> Required action
Below are the records; copy exactly the stretch from the line containing "SHIFTS = FIELDS // 2 + 1" through the line containing "DENSE_K = [FIELDS * DIM, DNN]", both ends included, and nothing else.

Records from a data collection
____________________
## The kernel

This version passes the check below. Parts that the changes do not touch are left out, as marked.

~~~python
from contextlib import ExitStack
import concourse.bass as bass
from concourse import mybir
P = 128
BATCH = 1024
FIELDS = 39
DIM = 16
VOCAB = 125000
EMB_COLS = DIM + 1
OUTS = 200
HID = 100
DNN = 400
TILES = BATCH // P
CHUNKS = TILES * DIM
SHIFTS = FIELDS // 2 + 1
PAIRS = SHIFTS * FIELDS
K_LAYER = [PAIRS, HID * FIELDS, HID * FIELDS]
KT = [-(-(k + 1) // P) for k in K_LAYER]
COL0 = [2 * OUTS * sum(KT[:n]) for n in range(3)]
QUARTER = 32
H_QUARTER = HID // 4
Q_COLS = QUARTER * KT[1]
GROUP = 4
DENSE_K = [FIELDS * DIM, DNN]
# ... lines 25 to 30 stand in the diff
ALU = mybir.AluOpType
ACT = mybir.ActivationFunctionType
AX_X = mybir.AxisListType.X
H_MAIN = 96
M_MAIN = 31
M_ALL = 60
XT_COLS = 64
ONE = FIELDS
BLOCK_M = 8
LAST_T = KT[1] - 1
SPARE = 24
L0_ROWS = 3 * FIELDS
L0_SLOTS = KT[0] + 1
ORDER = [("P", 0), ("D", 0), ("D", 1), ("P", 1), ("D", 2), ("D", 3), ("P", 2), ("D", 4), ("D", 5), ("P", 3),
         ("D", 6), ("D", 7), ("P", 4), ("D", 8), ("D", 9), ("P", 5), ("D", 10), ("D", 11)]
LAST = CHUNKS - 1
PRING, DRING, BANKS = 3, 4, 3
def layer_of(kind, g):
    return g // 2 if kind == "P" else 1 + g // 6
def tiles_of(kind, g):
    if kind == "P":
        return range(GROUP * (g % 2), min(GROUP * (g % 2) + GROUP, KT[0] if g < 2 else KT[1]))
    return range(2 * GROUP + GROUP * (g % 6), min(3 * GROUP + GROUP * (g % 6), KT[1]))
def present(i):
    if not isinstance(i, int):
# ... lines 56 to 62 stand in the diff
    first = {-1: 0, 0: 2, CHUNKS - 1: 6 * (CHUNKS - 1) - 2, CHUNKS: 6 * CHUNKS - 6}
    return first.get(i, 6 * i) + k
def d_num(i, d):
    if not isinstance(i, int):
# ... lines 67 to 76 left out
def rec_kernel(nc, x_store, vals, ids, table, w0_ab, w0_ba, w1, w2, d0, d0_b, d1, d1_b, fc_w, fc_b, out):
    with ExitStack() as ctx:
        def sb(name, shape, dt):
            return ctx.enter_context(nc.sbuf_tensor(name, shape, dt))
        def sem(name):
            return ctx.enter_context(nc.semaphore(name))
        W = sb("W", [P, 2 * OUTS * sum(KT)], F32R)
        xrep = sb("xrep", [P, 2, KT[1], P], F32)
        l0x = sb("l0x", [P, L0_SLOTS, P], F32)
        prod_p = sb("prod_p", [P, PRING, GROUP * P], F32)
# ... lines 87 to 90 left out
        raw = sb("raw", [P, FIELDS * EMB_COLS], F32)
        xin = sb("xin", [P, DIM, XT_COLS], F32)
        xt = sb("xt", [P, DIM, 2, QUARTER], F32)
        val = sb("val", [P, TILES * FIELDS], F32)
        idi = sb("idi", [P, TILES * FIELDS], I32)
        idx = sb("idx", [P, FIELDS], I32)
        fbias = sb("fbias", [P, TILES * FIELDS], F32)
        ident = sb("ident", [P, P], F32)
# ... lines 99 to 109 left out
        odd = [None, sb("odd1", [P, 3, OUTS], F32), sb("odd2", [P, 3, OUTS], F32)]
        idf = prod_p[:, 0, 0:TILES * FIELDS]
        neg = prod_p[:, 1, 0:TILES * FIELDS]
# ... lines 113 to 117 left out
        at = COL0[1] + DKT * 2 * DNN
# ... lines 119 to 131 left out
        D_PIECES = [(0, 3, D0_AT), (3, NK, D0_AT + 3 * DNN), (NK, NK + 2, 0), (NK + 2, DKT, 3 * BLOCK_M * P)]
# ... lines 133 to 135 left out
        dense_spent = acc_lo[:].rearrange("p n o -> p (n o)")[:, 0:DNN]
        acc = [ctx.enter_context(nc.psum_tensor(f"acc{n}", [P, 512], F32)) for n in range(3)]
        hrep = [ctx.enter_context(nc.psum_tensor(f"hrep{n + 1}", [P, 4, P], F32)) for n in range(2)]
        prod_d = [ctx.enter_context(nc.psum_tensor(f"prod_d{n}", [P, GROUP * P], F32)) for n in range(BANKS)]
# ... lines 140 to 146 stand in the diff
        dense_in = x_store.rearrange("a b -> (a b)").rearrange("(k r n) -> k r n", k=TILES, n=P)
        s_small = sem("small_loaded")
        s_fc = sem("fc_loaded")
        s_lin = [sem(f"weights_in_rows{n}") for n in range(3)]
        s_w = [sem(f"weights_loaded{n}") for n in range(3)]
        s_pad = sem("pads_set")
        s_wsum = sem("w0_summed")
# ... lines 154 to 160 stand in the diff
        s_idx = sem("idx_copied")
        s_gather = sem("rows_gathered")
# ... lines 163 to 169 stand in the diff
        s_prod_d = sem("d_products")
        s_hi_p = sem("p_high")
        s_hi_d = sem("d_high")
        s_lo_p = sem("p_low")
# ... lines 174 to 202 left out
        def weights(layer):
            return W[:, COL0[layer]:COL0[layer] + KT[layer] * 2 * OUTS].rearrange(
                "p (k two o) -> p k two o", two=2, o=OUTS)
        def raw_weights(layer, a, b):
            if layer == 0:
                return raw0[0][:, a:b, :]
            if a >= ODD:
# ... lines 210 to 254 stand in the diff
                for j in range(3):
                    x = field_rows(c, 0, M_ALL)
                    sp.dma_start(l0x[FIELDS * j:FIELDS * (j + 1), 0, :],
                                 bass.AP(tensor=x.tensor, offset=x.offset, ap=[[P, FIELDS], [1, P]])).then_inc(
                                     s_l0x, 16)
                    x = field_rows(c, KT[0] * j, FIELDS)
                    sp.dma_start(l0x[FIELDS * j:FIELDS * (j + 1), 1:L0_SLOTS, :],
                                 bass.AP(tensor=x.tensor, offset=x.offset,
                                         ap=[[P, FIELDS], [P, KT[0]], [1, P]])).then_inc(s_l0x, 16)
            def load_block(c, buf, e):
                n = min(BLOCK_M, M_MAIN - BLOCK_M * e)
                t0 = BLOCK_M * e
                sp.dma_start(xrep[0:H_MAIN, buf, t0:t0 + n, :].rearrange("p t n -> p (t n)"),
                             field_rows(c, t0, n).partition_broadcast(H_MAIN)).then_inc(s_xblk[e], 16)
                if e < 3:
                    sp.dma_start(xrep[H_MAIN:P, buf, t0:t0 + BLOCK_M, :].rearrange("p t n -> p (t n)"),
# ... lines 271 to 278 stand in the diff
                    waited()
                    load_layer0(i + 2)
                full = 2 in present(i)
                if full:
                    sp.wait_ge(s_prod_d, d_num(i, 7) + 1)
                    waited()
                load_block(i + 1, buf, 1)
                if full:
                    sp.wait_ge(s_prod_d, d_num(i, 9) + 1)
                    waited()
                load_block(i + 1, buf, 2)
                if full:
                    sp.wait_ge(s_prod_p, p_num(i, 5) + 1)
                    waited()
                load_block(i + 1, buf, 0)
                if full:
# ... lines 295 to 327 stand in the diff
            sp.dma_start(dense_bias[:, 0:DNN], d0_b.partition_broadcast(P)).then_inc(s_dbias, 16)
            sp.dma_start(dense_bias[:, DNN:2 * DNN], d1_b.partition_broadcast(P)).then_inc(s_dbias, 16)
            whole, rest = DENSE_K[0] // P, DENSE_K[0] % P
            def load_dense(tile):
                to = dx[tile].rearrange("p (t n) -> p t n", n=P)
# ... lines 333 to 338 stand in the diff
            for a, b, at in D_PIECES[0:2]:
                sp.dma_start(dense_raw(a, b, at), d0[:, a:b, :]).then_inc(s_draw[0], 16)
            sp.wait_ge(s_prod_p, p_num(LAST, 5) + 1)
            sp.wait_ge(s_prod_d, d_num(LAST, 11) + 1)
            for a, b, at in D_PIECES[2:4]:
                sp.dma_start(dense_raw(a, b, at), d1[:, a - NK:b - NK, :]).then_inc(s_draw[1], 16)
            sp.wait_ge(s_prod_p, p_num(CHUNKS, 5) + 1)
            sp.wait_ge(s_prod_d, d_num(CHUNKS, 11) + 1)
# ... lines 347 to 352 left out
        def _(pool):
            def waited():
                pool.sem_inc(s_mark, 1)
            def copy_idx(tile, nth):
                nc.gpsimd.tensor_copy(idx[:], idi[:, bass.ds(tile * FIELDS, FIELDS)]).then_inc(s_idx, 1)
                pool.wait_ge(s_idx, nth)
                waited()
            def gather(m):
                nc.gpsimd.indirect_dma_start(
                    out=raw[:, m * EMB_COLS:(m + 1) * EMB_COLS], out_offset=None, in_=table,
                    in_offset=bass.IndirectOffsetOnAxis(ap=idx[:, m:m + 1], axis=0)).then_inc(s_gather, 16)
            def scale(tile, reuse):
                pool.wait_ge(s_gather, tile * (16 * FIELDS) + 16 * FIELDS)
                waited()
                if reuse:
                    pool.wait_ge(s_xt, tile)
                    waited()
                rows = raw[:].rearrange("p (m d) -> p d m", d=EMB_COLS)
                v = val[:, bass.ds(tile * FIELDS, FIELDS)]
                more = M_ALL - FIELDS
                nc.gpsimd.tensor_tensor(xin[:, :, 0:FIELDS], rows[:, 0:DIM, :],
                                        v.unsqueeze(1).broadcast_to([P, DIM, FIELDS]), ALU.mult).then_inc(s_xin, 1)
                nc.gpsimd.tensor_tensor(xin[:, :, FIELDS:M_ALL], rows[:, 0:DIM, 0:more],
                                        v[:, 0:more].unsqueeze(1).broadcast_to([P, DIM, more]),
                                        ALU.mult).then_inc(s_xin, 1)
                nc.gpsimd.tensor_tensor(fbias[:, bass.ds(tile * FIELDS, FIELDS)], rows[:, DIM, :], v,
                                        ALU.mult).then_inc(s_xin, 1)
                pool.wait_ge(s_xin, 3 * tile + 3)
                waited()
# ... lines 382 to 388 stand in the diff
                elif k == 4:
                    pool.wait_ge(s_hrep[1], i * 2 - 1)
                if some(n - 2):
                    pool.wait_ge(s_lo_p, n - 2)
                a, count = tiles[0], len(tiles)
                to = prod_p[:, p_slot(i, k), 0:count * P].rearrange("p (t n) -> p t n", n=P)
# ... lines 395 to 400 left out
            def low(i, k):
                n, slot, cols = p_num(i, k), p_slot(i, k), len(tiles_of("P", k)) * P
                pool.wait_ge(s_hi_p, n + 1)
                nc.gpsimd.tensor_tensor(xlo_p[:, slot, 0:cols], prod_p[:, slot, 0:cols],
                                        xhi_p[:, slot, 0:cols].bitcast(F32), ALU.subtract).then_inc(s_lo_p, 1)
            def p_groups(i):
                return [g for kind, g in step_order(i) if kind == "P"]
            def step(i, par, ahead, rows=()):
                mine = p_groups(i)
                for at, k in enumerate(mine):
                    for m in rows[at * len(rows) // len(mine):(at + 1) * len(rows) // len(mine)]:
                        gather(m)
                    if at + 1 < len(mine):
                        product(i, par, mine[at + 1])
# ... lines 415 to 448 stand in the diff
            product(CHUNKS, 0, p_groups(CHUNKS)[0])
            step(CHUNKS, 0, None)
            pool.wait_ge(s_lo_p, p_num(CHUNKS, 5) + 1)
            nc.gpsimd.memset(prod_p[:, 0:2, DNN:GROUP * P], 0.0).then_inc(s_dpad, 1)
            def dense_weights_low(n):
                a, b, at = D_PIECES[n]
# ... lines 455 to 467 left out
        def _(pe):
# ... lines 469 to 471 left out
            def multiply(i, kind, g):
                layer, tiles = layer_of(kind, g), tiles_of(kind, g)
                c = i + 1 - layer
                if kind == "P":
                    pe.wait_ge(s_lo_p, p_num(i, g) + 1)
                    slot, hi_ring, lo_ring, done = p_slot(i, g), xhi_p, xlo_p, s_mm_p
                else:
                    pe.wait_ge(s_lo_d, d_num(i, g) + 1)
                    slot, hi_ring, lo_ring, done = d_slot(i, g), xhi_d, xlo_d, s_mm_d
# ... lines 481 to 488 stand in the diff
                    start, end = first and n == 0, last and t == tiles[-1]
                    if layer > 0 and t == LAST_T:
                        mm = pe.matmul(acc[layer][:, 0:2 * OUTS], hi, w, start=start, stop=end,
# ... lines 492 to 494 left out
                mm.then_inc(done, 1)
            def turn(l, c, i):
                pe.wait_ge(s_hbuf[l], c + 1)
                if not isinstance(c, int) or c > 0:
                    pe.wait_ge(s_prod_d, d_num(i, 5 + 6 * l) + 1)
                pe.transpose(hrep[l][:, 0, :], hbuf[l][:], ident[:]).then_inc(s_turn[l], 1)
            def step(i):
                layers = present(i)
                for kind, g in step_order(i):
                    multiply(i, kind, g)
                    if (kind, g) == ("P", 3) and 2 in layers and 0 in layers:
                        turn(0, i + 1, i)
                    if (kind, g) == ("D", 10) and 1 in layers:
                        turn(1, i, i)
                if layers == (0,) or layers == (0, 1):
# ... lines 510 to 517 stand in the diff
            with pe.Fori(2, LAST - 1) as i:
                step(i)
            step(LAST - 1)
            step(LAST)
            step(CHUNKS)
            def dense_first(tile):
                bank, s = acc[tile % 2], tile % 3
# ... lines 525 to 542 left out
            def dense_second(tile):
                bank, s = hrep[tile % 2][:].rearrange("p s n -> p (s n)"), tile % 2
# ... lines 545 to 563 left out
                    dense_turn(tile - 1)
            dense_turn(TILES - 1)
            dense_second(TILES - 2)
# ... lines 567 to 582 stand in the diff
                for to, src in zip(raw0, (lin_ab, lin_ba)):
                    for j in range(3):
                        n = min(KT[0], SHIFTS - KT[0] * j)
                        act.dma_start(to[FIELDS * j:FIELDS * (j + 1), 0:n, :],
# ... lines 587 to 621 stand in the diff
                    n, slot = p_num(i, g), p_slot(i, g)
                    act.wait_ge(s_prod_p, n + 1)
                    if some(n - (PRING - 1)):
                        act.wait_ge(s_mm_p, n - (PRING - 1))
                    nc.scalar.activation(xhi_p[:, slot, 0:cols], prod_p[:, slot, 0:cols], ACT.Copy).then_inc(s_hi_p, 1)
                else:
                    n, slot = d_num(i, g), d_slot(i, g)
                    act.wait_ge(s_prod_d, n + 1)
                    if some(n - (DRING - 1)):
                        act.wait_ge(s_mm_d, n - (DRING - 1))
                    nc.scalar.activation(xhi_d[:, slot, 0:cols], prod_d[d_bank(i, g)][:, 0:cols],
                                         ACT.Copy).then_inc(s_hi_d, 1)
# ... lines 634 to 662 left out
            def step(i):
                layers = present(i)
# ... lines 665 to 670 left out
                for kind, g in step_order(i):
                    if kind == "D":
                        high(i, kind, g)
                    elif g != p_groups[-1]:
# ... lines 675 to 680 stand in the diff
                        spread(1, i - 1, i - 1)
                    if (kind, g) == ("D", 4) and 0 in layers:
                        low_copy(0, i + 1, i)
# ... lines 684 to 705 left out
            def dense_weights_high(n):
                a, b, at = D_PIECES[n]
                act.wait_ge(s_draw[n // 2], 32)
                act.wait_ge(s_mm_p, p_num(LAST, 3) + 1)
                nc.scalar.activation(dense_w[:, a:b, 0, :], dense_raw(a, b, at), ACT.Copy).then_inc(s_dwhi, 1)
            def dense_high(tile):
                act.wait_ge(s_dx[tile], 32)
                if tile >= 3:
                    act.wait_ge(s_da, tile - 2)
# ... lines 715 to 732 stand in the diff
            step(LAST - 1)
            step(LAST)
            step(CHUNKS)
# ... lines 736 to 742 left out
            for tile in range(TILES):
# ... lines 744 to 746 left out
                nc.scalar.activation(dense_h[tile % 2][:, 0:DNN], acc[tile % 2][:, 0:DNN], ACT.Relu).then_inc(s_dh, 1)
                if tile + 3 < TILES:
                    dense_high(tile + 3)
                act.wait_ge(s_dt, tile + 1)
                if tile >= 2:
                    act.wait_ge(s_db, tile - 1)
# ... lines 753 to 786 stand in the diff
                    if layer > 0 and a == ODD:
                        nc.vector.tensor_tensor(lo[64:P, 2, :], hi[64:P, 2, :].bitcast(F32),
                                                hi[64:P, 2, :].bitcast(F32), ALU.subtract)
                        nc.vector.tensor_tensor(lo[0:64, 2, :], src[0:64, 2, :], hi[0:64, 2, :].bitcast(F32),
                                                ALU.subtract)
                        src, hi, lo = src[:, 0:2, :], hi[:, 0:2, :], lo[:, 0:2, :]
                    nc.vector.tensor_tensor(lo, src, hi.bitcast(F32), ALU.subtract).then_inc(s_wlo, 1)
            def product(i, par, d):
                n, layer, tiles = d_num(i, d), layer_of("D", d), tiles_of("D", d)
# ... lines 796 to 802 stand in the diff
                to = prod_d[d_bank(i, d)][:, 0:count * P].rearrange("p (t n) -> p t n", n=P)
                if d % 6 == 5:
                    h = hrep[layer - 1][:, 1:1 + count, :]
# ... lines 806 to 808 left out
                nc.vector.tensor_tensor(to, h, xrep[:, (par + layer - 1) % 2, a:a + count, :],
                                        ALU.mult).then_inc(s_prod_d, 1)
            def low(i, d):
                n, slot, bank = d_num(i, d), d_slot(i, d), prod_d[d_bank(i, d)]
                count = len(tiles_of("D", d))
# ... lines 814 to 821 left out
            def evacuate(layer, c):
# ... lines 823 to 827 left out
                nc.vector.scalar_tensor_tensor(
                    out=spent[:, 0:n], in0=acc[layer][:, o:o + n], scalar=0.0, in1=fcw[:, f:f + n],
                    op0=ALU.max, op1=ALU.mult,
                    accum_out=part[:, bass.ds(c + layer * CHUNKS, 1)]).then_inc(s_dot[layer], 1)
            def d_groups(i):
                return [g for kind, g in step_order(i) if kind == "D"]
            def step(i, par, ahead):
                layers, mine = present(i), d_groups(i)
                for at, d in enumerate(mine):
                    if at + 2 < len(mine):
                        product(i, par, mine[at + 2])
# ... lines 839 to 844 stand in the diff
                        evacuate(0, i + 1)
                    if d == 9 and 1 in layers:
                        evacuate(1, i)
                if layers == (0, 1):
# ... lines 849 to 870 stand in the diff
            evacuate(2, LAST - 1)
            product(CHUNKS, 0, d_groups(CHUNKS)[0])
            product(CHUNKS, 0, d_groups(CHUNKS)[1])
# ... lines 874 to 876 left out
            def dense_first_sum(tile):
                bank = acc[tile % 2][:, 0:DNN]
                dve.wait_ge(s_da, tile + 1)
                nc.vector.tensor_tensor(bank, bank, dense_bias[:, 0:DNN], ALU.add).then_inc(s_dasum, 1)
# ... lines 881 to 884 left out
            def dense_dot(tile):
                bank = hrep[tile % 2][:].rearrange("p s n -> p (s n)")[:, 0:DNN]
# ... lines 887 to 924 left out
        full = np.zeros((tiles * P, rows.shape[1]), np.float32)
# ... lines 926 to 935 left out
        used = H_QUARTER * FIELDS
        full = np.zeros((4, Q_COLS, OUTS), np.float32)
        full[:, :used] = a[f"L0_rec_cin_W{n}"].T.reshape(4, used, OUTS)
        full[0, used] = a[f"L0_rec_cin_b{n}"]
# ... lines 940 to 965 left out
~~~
____________________
> Answer box
SHIFTS = FIELDS // 2 + 1
PAIRS = SHIFTS * FIELDS
K_LAYER = [PAIRS, HID * FIELDS, HID * FIELDS]
KT = [-(-(k + 1) // P) for k in K_LAYER]
COL0 = [2 * OUTS * sum(KT[:n]) for n in range(3)]
QUARTER = 32
H_QUARTER = HID // 4
Q_COLS = QUARTER * KT[1]
GROUP = 4
DENSE_K = [FIELDS * DIM, DNN]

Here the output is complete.